Cansados, os homens votaram ao hotel e eu e Sheila fomos ao Shopping Colombo. São mais de trezentas lojas, cinemas e restaurantes. Difere um pouco de outros Shoppings porque os corredores foram substituídos por "ruas", com nome, praças, esquinas. Muito interessante a concepção desse centro de comércio, que fica bem próximo do estádio do Benfica. Finalmente  a Sheila conseguiu comprar um relógio de cozinha que ela tanto procurava.

Tomamos um expresso com pastéis de Santa Clara, pegamos um táxi e voltamos ao Aviz. Hoje temos de ter um jantar de despedida à altura dessa viagem.
Por volta das 20 horas, chegamos ao Rossio caminhando até chegarmos à rua turística Portas de Santo Antão.
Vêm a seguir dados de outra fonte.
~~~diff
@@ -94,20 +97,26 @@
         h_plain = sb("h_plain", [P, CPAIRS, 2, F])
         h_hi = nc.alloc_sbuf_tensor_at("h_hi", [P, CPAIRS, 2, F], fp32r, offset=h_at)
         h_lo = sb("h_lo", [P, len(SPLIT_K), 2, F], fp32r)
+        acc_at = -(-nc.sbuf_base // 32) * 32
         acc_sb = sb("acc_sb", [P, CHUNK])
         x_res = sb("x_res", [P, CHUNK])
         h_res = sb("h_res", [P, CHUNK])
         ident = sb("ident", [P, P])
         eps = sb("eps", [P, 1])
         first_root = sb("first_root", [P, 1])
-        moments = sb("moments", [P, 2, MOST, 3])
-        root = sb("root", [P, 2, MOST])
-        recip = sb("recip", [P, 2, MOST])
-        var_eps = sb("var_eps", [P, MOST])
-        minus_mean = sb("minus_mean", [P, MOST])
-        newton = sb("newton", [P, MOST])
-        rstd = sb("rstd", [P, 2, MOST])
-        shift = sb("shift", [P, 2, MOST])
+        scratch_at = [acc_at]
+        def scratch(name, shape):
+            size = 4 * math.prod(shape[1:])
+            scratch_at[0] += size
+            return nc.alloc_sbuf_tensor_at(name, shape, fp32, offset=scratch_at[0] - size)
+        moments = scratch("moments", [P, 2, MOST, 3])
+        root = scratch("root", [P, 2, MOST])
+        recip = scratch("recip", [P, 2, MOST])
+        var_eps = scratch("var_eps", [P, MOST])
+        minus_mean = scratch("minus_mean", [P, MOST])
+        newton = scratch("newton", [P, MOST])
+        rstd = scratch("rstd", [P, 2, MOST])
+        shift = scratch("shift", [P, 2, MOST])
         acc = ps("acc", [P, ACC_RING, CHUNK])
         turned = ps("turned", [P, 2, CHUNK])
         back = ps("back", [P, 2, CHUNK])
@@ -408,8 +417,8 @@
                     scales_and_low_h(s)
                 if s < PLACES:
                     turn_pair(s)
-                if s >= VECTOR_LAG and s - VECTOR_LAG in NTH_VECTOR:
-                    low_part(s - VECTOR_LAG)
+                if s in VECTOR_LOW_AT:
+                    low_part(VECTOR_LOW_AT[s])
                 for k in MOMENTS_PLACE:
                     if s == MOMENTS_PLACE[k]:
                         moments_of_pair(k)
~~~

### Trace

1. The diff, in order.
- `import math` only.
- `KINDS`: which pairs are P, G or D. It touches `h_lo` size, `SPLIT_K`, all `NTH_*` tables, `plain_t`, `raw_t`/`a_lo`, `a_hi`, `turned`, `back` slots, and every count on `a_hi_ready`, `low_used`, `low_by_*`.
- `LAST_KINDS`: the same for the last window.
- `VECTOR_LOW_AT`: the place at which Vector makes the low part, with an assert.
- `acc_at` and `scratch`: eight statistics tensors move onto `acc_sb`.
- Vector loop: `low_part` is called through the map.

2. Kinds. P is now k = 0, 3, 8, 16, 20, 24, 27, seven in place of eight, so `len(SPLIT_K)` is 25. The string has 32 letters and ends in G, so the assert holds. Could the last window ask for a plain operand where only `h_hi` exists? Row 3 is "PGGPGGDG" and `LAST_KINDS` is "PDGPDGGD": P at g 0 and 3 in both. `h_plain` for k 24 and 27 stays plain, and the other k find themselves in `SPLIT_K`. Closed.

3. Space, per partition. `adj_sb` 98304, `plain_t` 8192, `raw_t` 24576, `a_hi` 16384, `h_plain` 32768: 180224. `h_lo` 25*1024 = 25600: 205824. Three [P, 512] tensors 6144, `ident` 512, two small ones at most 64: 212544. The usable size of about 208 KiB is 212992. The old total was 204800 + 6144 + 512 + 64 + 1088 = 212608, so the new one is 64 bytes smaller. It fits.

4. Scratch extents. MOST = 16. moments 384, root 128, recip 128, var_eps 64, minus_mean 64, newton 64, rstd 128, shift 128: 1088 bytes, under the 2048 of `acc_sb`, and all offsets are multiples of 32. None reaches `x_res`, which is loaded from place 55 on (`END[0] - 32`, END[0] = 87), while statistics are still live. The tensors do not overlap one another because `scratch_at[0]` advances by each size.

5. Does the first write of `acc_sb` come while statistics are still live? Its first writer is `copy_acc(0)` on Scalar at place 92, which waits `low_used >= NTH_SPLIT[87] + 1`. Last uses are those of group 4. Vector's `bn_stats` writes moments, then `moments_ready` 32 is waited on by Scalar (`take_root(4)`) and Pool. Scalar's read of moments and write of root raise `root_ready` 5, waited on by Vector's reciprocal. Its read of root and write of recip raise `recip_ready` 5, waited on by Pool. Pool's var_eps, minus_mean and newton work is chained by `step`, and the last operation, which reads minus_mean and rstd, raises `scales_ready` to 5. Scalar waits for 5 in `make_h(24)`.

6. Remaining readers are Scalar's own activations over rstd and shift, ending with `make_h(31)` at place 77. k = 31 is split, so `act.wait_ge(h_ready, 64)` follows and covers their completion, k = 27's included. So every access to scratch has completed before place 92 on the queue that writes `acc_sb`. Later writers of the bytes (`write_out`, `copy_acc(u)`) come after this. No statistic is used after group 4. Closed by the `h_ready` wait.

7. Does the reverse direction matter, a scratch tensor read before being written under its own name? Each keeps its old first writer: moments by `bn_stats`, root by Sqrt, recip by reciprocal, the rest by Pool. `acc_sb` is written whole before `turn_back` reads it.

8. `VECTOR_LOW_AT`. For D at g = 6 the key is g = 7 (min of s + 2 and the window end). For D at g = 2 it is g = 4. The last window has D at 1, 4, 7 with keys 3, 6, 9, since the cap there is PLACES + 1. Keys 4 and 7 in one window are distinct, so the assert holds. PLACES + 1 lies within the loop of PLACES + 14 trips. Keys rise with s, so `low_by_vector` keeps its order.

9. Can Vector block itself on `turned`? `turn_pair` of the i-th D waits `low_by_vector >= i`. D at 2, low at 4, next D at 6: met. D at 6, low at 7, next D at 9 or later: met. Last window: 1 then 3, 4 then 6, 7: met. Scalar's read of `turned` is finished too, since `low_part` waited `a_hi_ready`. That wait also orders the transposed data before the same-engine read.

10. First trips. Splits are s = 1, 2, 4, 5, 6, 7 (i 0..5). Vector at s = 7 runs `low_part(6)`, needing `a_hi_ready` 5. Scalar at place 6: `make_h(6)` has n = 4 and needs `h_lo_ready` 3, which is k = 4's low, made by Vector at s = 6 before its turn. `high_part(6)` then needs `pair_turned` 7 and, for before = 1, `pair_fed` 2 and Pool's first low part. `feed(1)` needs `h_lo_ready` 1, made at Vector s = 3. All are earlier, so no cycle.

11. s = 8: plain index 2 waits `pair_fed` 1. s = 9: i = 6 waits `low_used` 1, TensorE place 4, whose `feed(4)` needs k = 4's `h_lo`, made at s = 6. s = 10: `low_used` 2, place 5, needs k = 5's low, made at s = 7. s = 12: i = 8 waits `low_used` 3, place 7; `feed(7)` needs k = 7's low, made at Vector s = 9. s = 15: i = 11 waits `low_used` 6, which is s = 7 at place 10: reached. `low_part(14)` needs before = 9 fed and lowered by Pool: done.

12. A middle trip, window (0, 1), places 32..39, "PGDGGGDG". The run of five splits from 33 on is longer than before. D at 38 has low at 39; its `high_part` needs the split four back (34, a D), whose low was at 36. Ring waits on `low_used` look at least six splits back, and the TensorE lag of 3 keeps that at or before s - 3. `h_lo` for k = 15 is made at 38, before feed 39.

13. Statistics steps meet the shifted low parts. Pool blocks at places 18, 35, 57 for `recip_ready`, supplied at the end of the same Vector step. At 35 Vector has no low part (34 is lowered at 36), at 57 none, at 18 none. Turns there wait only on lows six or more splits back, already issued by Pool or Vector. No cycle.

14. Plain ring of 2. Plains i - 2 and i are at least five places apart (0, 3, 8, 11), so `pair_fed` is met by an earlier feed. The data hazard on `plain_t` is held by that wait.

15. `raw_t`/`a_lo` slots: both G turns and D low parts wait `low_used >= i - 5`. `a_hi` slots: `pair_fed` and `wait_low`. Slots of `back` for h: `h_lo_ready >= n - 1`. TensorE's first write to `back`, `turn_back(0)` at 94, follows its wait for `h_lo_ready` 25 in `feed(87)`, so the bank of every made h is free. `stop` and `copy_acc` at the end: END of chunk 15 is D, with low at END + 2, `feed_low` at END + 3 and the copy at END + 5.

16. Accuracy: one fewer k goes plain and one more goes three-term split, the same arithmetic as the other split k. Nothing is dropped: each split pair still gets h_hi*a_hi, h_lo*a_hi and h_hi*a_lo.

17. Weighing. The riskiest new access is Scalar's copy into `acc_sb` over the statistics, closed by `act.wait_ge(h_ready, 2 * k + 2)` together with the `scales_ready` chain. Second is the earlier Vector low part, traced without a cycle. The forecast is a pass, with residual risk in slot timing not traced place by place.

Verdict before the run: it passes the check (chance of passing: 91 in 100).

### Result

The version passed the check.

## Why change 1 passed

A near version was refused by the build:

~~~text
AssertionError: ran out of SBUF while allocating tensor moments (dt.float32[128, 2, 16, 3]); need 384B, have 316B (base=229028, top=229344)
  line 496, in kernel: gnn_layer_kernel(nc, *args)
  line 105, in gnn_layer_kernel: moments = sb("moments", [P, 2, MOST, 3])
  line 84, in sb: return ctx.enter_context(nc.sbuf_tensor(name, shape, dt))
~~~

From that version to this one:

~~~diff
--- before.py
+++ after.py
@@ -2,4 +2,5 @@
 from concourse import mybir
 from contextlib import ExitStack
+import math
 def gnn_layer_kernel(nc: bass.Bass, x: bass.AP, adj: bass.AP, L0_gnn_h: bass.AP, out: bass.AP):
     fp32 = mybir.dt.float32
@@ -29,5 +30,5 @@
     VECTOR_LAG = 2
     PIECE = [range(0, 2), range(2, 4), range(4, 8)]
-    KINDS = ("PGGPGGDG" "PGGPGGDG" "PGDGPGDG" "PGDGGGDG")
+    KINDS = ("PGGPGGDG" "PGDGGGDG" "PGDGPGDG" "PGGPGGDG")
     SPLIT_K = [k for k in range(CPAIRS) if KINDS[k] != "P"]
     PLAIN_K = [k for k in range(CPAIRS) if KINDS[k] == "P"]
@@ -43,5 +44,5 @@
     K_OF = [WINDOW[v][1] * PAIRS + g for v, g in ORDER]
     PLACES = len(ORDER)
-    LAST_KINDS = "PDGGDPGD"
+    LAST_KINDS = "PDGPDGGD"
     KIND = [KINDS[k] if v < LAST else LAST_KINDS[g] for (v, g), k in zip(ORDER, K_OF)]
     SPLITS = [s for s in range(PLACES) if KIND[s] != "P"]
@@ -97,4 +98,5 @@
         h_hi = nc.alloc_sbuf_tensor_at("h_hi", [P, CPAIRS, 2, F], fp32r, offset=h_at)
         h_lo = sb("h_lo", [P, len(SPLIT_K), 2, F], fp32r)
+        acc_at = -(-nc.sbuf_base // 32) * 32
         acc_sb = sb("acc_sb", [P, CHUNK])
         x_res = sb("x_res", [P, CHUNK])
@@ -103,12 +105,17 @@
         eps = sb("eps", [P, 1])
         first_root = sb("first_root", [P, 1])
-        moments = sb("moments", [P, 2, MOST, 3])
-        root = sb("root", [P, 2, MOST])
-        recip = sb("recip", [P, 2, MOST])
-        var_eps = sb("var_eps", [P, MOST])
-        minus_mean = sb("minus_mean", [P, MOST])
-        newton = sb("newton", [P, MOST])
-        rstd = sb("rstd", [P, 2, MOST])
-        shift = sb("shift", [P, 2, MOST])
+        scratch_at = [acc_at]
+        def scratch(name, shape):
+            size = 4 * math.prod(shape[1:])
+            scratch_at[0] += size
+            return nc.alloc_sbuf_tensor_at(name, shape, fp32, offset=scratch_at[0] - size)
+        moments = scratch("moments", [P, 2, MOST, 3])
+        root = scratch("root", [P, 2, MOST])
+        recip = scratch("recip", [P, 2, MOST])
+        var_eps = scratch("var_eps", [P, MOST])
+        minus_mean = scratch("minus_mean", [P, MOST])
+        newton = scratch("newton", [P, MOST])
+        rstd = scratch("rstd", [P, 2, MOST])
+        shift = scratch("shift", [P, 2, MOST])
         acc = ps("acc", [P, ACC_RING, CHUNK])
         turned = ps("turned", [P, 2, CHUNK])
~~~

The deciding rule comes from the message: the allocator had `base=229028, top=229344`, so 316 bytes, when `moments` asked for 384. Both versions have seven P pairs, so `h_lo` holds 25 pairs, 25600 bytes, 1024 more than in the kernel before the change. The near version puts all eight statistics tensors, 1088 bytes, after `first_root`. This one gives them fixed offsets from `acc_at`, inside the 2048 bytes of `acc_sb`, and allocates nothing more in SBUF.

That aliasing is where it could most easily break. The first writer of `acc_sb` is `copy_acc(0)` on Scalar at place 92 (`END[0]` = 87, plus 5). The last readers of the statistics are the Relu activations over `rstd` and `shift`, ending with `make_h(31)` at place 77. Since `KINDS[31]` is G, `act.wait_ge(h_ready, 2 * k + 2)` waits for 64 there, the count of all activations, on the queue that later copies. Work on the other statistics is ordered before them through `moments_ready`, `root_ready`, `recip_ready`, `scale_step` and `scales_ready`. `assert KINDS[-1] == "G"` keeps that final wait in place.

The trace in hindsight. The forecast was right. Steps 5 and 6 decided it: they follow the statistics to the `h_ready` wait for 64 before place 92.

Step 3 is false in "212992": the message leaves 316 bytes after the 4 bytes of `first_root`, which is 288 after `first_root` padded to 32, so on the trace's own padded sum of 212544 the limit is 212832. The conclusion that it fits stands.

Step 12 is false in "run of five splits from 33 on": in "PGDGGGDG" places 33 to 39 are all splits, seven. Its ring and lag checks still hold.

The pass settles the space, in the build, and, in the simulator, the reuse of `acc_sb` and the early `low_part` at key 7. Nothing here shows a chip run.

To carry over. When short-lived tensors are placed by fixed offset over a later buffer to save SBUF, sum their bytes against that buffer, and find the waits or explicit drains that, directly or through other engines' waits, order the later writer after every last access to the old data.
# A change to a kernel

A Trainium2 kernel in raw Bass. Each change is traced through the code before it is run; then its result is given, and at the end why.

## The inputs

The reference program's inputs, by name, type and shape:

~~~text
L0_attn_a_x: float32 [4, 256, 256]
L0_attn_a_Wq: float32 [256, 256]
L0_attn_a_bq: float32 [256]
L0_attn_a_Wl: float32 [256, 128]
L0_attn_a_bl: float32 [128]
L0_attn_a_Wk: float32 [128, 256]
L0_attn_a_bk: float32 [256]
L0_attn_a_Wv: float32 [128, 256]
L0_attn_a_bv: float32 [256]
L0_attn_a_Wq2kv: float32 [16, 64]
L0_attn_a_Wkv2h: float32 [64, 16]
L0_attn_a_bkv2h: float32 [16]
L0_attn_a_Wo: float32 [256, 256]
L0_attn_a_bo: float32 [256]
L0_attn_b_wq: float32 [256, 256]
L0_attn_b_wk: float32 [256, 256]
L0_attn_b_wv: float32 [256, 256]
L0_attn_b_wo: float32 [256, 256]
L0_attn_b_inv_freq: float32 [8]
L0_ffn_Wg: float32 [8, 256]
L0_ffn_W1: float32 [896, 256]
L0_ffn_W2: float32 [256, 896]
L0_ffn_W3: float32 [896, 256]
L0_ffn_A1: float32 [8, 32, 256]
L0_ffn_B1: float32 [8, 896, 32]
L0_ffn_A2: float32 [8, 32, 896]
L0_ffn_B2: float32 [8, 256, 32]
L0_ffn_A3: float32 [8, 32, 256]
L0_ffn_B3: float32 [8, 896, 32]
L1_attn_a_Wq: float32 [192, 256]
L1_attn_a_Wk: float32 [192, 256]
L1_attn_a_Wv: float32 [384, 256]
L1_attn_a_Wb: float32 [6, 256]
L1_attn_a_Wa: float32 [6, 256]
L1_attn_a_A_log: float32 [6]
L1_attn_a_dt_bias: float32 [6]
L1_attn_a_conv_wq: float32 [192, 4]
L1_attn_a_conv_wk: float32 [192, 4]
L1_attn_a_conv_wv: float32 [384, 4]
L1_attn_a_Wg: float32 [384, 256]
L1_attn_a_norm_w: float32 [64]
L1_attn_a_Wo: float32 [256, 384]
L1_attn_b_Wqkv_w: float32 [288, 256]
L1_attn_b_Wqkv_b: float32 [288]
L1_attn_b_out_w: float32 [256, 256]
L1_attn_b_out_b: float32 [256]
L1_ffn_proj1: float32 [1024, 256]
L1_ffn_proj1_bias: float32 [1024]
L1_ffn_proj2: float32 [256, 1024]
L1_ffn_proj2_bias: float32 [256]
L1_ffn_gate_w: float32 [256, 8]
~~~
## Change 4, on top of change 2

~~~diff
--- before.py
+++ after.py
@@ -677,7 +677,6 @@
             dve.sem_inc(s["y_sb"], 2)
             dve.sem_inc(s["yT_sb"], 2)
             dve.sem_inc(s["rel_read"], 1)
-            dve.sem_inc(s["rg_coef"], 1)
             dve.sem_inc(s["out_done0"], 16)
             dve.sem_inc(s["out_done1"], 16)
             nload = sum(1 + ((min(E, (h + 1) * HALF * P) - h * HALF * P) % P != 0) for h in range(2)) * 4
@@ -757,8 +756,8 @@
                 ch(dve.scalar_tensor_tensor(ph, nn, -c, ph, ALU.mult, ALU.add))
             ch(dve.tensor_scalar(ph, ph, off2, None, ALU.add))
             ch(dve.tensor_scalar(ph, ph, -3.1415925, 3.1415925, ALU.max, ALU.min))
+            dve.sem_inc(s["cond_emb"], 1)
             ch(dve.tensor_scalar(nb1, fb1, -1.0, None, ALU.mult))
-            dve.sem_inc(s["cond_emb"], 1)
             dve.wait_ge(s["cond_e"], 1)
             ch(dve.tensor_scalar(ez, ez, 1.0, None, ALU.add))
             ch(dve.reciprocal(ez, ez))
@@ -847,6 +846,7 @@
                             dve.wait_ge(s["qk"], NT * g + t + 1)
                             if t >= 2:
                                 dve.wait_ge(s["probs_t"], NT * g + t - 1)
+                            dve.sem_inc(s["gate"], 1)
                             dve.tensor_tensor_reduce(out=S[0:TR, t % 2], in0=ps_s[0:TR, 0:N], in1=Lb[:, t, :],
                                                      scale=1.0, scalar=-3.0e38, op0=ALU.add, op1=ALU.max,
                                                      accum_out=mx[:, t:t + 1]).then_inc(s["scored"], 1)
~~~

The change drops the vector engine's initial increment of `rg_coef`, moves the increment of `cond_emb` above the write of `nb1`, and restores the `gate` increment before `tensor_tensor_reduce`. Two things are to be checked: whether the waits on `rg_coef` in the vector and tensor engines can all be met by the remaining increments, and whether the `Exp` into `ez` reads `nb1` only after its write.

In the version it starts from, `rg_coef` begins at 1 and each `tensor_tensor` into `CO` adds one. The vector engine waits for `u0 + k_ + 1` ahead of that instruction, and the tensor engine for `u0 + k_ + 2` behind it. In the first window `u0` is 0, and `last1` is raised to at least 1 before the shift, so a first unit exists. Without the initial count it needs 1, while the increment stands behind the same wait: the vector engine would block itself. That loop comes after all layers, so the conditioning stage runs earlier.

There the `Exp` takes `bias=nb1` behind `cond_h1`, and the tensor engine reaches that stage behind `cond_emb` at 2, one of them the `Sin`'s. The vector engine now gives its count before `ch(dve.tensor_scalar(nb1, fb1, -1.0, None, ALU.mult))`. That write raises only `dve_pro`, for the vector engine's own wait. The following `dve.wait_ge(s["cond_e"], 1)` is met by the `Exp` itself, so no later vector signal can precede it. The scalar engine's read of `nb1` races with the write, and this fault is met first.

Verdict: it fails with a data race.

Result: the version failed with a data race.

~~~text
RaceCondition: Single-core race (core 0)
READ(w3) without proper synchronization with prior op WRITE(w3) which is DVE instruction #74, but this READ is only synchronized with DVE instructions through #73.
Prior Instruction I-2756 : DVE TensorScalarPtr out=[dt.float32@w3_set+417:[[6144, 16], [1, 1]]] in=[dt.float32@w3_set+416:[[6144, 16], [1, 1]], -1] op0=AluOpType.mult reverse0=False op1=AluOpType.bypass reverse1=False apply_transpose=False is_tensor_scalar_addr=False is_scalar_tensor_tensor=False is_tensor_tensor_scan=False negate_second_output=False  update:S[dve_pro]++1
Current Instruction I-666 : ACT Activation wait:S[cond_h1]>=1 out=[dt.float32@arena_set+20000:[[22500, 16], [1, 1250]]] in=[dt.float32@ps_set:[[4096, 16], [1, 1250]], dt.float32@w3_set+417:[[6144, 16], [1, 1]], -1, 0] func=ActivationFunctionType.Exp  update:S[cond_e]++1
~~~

Acabamos por nos assentar nas mesas de fora do Restaurante Churrasco. Nessa rua tudo acontece. Malabaristas, artistas de rua, engolidores de fogo, instrumentistas. Um vinho do Porto, e grelhados com aspargos macios e suculentos nos foram servidos de forma amistosa. Brindes e uma saudade prematura. Ainda ali e já com a saudade se instalando.
Logo cedo já nos dirigimos ao aeroporto de Lisboa, onde filas quilométricas nos aguardavam nos balcões de atendimento da TAP. A viagem de volta foi durante o dia, o que parece prolongar esse voo tão comprido. Mas chegamos bem, sem passeatas e manifestações nos esperando.

Agora é começar a programar a PRÓXIMA VIAGEM... Para onde? Quando? Com quem? Espero que esses companheiros de viagem tenham gostado tanto que voltem a viajar com a gente. Eles fizeram da nossa jornada um sucesso. Obrigada Sheila e Élcio!

Um comentário:

Felipe Tavares disse...

Ju,

Como sempre, você brilha! =D

Li tudinho e me senti um "intruso" na viagem de vocês, sensacional!